He believes that decarbonization is a megatrend for the global financial markets, much like digitization has been for the last few decades.

“At any point in time, there are certain megatrends that impact more than just a narrow part of the economy,” Variankaval told CNBC in a video interview earlier in August. In his career at JPMorgan, Variankaval’s mission has been to identify and have a viewpoint on what those megatrends are and then to “direct our energies, our efforts, our balance sheets, to align with those megatrends.”

He believes decarbonization is a megatrend because global regulations to reduce greenhouse gas emissions will touch every business in every part of the world.

“It doesn’t matter whether you’re an energy client, or a consumer products client, or a retail client, there is something about this megatrend that is going to impact your business model, your business,” Variankaval told CNBC.

JPMorgan is looking be a big lender in the sector. The bank has said it is aiming to finance more than $2.5 trillion in the coming decade to advance climate and sustainable development goals.

Megatrend started around 2020

The topic of ESG investing — which stands for environmental, social, and corporate governance and is describes an investing strategy which incorporates non-financial measures of responsibilities — started coming up in 2018 “quite frequently,” Variankaval told CNBC. The focus on ESG was a harbinger of the forthcoming and increasingly intense focus on climate.

Climate change has been an issue for much longer than decarbonization has been a global financial megatrend, but a number of factors coincided to make decarbonization a business imperative.

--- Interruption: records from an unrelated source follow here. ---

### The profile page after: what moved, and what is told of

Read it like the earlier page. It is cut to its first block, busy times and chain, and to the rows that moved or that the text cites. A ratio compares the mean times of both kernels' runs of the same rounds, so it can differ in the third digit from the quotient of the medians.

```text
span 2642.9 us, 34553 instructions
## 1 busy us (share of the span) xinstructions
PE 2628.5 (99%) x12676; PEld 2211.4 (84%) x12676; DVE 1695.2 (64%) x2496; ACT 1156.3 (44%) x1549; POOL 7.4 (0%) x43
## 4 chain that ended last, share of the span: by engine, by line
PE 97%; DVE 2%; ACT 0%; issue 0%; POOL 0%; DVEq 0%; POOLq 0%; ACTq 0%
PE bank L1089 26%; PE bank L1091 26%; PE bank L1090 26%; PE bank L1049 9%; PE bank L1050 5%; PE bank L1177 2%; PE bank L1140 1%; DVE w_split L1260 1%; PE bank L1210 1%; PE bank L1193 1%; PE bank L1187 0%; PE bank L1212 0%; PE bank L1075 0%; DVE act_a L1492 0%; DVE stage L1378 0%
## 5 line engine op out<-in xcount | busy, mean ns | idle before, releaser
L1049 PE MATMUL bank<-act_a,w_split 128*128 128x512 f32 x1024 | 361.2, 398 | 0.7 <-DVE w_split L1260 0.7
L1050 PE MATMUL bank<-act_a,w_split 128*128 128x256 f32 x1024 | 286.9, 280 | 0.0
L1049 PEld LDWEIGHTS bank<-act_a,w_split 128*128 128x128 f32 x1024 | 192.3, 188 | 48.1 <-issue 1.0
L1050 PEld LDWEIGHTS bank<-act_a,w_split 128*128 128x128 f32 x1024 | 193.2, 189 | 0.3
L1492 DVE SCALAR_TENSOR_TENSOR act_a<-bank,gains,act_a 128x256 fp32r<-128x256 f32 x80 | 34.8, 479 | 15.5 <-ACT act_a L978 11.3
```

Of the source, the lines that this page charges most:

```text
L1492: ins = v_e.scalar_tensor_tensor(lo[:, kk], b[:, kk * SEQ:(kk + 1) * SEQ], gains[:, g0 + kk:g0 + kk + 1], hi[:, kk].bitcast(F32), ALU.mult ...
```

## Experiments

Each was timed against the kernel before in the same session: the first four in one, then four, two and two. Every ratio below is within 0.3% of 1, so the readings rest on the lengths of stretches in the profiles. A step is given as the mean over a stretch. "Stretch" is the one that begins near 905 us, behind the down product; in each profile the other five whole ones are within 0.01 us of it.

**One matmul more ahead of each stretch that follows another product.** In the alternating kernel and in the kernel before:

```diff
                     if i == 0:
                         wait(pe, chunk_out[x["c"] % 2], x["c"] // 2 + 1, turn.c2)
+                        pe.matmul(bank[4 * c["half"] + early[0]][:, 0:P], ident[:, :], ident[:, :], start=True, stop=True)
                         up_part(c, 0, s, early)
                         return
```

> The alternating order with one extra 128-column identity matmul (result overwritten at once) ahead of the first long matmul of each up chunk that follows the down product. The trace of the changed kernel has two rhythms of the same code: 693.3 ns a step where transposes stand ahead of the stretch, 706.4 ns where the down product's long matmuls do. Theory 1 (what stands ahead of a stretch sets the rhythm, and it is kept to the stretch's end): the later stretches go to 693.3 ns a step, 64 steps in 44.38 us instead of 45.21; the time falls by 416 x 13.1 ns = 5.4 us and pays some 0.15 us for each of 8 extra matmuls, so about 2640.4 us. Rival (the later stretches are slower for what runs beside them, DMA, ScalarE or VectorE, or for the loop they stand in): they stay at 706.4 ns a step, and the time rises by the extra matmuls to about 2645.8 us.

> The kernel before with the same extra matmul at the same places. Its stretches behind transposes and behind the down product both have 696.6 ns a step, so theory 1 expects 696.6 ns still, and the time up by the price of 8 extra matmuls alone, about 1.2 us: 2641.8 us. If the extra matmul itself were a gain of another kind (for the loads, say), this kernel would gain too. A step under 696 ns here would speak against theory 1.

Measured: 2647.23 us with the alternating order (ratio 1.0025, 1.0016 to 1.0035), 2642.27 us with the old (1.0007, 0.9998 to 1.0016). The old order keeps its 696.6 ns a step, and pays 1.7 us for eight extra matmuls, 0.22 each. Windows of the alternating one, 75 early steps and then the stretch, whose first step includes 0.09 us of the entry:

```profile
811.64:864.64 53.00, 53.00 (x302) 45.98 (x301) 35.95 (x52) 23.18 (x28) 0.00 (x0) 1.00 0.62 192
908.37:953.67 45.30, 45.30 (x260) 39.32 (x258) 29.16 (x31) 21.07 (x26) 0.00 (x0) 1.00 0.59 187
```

The Paris Climate Agreement, adopted by 196 parties at the United Nations Climate Change Conference in Paris in 2015, was “a fairly massive catalyst,” Variankaval said.

By 2020, large asset owners, like pension funds and sovereign wealth funds, started to prioritize decarbonization “with higher intensity,” says Variankaval.

As the largest asset owners started to prioritize decarbonization, their influence trickled down and influenced the behavior of other financial gate keepers. Asset managers started asking the companies where they were making investments to start focusing resources and operations on decarbonization. For publicly traded companies, that pressure came in the form of proxy votes on issues relating to decarbonization.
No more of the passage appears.